A estas alturas, Greta Thunberg, más que la virgen verde del planeta, es una activista del Hola. Acapara portadas, reportajes, una geometría voraz de micrófonos; los periodistas le hacen la moviola a sus declaraciones, las comentan, las disecan en Twitter; las camisetas multiplican su cara un poco mineral e inquietante, como de capitel románico, y hasta dicen que Sabina va a componerle una canción. 

Greta Thunberg, en fin, llega hoy a Madrid desde Lisboa, a la que José Cardoso Pires le dedicó un libro irónico y reverencial (gracias, maestro), y los chicos del Hola, que lo saben todo, no saben si la rockstar climática vendrá a regañarnos en tren o a lomos de un burro de Talavera, que es más ecológico. Sea como fuere, Greta Thunberg se presentará como un sheriff con acné a sacudir los sermones calcificados de los gerifaltes de la Cumbre del Clima, que andan fingiendo salvar el planeta en Fort Apache, digo en Ifema, entre discursos de bazar y menús redichos de los hermanos Roca. 

Y es que después de veinticinco años insistiendo en las mismas monsergas, en las mismas canciones de cuna, duérmete, niño, duérmete ya, etc., nadie espera nada del nuevo cónclave. Pues de todas estas reuniones siempre sale una fumata blanca que se convierte en negra cuando cada político se afloja el nudo tullido de la corbata y regresa a seguir contaminando su corral. O a darle directamente un portazo al Acuerdo —más bien, Desacuerdo— de París, como Trump. Que lo de la crisis climática ya es un tema más de consumo. Algo para matar el tiempo, como hablar de Rosalía o del colesterol. 

En efecto, cualquiera con dos milímetros de frente sabe que, si de verdad queremos salvarnos a nosotros mismos y a las demás especies, tanto o más que reducir las emisiones de CO2, urge acabar con lo que las provoca: el neocapitalismo y su vulgata consumista. Esa que te alienta esquizofrénicamente a derrochar y a ahorrar a la vez. A esquilmar el planeta y a vivir como un monje. Cómo sobrevivir sin crecimiento económico —eso del crecimiento sostenible es un oxímoron— debería ser el asunto principal de la Cumbre del Clima, como ya lo es para algunos economistas a los que no invita a su logia el FMI

Pero los santos padres del Ifema no hablarán de ello, claro, que les interesa más probar nuestros endémicos churros con chocolate que salvar los arrecifes de coral. Greta Thunberg tampoco hablará de detener el crecimiento económico, que bastante ocupada andará la pobre presidiendo hoy pancartas bajo el cielo de calderilla azul de Madrid. 

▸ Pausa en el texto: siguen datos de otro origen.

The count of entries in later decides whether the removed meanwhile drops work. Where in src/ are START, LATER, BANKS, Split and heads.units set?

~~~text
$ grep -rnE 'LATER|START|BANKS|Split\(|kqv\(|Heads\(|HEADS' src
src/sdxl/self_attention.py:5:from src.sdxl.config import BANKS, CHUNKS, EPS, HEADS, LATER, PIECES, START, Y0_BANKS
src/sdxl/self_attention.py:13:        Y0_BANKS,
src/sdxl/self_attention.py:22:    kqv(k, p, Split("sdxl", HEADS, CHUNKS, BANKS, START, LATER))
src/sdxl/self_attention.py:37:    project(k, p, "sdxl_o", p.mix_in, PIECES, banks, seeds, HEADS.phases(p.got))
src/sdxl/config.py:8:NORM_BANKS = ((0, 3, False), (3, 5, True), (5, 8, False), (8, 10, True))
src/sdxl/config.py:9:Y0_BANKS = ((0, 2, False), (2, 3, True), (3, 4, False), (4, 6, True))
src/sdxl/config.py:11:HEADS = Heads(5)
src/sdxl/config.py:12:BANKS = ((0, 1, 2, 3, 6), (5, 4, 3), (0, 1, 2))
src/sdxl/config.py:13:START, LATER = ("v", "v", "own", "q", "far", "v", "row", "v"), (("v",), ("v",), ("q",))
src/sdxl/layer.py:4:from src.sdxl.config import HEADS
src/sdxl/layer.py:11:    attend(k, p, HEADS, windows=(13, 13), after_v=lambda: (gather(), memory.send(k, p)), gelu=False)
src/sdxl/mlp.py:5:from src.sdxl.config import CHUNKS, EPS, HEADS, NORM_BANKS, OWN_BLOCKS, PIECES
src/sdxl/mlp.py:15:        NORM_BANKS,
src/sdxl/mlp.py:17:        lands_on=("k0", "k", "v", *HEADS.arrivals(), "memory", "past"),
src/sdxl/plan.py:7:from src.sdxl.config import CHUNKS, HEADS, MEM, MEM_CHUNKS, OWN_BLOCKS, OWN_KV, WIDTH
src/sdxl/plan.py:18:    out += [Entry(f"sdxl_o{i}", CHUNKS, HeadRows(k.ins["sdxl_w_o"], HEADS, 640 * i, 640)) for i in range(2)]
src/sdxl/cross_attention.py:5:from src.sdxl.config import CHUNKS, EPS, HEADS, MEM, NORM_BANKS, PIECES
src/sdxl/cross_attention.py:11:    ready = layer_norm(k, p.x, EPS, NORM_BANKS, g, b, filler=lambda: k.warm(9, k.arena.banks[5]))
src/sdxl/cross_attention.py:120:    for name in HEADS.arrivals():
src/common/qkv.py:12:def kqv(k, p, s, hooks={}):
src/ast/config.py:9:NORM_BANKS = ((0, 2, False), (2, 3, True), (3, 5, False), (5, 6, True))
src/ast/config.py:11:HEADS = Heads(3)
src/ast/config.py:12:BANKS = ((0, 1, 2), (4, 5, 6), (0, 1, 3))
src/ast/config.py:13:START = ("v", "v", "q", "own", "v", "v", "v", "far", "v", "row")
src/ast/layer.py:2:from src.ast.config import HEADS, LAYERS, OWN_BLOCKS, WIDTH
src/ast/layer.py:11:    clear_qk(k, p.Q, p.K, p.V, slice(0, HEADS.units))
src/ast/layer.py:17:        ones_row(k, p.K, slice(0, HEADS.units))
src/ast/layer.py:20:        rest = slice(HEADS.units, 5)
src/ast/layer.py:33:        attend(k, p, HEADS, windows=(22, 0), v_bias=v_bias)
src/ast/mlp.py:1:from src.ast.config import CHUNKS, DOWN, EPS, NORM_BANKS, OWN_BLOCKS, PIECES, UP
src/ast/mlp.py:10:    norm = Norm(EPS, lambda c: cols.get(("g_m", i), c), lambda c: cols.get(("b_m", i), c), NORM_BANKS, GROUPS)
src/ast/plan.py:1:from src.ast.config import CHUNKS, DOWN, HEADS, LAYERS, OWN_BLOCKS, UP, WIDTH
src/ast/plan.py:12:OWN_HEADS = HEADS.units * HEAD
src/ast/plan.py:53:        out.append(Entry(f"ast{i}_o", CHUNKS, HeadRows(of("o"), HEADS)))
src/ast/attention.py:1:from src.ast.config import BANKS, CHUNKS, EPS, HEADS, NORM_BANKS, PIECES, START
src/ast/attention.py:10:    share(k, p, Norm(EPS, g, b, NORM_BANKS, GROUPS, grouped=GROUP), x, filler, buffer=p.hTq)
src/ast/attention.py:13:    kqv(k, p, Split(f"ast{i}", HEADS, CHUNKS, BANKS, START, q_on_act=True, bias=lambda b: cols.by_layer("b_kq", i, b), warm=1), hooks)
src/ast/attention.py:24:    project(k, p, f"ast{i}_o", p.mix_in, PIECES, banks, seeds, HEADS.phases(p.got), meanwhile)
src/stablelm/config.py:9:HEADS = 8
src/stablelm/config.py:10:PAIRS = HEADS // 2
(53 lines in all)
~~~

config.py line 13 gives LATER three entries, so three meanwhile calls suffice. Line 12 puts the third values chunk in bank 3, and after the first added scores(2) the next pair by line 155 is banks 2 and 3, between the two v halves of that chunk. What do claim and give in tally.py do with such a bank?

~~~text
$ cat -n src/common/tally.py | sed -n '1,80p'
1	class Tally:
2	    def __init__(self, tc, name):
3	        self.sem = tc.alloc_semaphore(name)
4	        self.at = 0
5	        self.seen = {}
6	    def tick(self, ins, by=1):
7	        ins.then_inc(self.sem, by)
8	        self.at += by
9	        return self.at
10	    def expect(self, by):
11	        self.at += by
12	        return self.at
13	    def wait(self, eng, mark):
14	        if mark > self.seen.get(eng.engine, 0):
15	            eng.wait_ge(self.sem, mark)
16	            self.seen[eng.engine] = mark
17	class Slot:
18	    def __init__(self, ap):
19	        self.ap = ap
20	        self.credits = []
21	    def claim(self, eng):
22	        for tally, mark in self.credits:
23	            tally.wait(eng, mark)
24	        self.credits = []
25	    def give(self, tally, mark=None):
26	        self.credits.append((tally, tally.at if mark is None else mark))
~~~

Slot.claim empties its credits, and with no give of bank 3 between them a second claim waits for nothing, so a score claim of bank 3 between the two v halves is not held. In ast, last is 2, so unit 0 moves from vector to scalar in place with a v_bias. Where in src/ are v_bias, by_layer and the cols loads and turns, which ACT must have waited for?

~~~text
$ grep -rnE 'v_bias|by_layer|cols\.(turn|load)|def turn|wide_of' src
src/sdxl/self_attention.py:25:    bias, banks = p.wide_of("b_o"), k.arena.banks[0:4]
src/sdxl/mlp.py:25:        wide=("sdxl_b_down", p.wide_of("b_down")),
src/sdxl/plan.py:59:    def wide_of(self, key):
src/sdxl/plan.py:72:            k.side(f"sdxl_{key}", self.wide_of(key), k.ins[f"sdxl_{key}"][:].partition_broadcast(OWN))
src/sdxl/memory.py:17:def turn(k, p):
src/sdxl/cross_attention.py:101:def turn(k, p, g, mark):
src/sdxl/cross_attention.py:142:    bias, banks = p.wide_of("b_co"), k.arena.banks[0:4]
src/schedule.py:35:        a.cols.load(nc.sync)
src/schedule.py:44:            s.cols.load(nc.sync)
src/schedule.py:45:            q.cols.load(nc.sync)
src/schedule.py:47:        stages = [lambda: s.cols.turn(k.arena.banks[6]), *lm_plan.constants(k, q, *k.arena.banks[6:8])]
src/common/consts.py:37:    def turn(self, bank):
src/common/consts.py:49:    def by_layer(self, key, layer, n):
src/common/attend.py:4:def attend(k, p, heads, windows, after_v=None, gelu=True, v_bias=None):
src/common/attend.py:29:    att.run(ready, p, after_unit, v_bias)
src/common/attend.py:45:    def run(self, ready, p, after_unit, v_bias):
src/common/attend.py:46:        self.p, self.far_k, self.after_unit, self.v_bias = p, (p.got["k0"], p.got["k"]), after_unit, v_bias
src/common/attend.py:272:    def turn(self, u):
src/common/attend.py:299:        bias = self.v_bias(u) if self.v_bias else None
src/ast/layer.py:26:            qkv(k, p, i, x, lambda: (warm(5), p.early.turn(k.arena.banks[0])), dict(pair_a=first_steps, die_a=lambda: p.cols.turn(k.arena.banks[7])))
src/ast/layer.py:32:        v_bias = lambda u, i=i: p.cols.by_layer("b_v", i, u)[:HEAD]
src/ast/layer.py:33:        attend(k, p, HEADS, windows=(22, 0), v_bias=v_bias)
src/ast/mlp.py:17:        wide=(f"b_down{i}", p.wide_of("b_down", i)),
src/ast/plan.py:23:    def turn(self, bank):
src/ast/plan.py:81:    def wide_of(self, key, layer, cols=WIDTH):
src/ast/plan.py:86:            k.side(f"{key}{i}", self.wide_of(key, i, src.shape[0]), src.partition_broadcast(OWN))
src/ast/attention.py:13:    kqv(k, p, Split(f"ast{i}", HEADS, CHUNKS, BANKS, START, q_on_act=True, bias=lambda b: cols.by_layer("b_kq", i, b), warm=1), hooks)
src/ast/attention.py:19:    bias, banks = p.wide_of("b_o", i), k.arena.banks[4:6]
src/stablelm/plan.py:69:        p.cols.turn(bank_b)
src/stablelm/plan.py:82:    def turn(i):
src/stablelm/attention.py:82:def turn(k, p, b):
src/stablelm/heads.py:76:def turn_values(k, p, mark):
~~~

¿Y los ecologistas? El ecologismo auténtico murió hace décadas. Lo devoró la gran ballena blanca de la política. Por su parte, los periódicos, que una vez tuvieron voz propia, hoy apenas son sicarios del poder. De ahí que se entreguen a canonizar la ortodoxia económica, a justificar a sus señoritos y a incluir sin recato publicidad de multinacionales de hidrocarburos, de compañías aéreas baratas, de cruceros —un solo crucero contamina lo que 12.000 vehículos—, mientras en sus editoriales se desgañitan hablando de sostenibilidad. 

Nada va a hacerse para evitar la hecatombe climática, a pesar de lo que canten las chicharras políticas en esta nosecuantésima Cumbre del Clima celebrada en Madrid. Entre otras razones porque no sale rentable desde el punto de vista económico. Salvar al cincuenta, al ochenta por ciento de la población mundial, ¿para qué? 

No obstante, nuestro deber es ser optimistas. Positivos, como dicen los cursis. Porque no todo será malo en el aquelarre medioambiental, en las misas negras del CO2. Las farmacéuticas se relamen ya con el aumento de las temperaturas, que se traducirá en más casos de diabetes y en mayores enfermedades de origen tropical. Quizá la isla de Tenerife desaparezca bajo el mar, pero al menos nos quedarán las chirigotas de Cádiz. Y es que, a pesar de las lágrimas de papel cuché de Greta Thunberg, aún hay esperanza. Lo han dicho, lo van a decir los santos padres del Ifema. Ya verán.